All of this was in the form of a handheld instrument. We really shrunk the volume of reagents that are needed for the test, removing the burden of the technician to perform all those tests. Having them done by the handheld reader was a pretty daunting task, but it's one that really made a big difference in terms of the time to perform the test and the energy to perform that test.
Mary:
Yeah. Less blood, less material, and less expertise is needed. I would imagine that also made it cheaper, not just with labor costs, but with the chemicals themselves.
Norm Wainwright:
Yeah, absolutely. Foster, I think you did pretty much an analysis on the percent of reagent that we ended up using and needing for the test.
Foster Jordan:
Yeah, it reduces the demand for our crude material by 95%. It's an amazing reduction on the raw material. But in addition to everything Norm talked about, it also for the first time ever, it decentralized the ability to do endotoxin testing. Historically, a sample was pulled and then logged into the QCLab, and then maybe the next day they analyzed it for production. But with our introduction to the PTS, the portable platform, the test could then move to the point of view.
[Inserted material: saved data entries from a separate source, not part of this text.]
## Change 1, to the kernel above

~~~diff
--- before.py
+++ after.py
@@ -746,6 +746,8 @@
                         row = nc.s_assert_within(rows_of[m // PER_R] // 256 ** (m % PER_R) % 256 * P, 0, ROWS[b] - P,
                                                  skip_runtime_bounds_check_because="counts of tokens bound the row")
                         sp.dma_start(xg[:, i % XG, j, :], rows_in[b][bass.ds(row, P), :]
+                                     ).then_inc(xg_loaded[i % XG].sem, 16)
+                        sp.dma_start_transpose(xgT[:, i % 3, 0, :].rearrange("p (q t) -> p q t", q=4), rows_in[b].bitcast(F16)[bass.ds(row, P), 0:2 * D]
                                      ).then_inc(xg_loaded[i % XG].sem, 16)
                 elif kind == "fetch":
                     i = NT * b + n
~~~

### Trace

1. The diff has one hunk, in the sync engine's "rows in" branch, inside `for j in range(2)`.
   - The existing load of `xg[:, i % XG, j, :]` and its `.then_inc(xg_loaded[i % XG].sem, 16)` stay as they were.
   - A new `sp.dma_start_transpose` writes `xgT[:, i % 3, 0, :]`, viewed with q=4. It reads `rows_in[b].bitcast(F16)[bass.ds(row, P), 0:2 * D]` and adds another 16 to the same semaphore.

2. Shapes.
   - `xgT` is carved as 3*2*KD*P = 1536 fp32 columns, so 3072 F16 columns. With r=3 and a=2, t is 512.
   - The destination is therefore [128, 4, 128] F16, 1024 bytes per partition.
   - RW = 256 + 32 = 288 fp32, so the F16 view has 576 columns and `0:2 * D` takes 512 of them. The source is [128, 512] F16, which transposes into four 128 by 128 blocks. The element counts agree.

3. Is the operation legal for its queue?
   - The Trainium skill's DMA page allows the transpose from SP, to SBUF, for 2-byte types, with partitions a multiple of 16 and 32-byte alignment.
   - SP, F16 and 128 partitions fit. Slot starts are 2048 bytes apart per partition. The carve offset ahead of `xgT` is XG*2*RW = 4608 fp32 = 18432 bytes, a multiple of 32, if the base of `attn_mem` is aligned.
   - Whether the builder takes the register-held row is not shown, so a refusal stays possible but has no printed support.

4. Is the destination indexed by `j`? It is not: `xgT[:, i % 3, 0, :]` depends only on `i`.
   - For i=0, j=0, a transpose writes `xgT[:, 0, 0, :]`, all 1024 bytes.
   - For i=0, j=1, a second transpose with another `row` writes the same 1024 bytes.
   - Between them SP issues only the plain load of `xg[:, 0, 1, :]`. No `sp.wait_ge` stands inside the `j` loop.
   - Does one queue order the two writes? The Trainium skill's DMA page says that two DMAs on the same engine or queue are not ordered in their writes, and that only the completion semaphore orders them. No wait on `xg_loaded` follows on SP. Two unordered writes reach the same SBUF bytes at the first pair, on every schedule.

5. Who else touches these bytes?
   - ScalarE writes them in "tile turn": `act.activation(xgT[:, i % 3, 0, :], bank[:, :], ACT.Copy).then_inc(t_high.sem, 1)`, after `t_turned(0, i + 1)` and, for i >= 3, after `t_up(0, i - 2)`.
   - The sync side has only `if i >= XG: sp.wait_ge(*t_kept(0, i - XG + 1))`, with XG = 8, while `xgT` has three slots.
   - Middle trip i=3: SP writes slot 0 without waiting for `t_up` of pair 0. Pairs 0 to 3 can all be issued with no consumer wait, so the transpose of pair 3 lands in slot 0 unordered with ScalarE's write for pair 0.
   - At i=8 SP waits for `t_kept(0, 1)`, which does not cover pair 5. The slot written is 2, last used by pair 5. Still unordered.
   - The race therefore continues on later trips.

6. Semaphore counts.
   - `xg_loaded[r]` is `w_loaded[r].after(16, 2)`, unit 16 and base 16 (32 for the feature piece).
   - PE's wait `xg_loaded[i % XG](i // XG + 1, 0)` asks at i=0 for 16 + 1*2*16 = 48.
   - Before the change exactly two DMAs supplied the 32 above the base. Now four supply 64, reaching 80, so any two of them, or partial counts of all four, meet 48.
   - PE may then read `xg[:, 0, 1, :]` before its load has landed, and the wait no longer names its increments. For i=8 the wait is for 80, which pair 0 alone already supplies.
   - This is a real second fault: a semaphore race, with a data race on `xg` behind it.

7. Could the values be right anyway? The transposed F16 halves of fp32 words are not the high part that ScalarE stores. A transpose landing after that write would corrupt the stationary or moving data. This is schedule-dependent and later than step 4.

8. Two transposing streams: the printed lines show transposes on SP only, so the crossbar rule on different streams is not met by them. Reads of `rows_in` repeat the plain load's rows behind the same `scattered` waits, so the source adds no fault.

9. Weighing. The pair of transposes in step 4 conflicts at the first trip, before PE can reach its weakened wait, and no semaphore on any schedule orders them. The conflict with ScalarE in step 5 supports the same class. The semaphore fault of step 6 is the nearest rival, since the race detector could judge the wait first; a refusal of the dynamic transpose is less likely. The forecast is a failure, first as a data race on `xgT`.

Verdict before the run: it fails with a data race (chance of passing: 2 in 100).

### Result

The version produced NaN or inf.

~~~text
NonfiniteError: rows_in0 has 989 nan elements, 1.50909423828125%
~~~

You could actually pull a sample in real time, pull a sample on either a problematic area or an area where you needed a critical time to result, and that either anyone could run the test, even the production people could run the test to actually get a real quick number instead of waiting for the central lab to generate the test result, which was again, really helpful to pharmaceutical companies who have high risk samples during their in-process testing.
Mary:
Yeah. Well, and not just pharmaceutical companies, you reminded me that we did a video a couple of years ago about a kidney dialysis center basically in the middle of nowhere in Australia, very remote location, where a lot of aboriginal people lived and needed dialysis. Instead of having them move hours away to the next nearest city, they were able to stay put in their home village by the creation of a dialysis center. But that was only possible because they were able to test the water with the cartridge technology to make sure, because kidney dialysis water obviously has to be extremely pure. It helped patients in that way as well. Bringing this to remote locations. I'll add a link.
Foster Jordan:
Absolutely.
Mary:
I'll add a link to that.
Foster Jordan:
Similar to compounding pharmacies in hospitals, typically a compounding pharmacy would compound a particular custom drug for a particular patient, and that would be infused at risk, because there was no real way to do the endotoxin test at point of delivery. That also allowed for compounders to have the ability to do the test right before they injected the drug in the patient.
Mary:
Yeah. Okay. Yeah. We're going to start with some present issues and work our way back, but so recently, Charles River launched Endosafe Trillium, which is our own version of recombinant LAL that doesn't use horseshoe crab blood. That's a big step. Can you both tell me what the impetus was to create this product? Foster, you want to start?
Foster Jordan:
Yeah. I think everybody realizes that sustainability and conservation is critically important, and we realized that early that we needed to get involved even though it is a synthetic derived blood, but it's still the same sequences that the natural species use. We just use a mammalian cell culture, which Norm created to generate the three main proteins that are used to mimic the natural LAL test. But again, it's an evolution. We realized that we needed to do that. We were able to reduce the demand for horseshoe crab material dramatically by the introduction of the cartridge, but it was still important to know that this technology was coming and it would be the wave of the future, and we needed to get involved.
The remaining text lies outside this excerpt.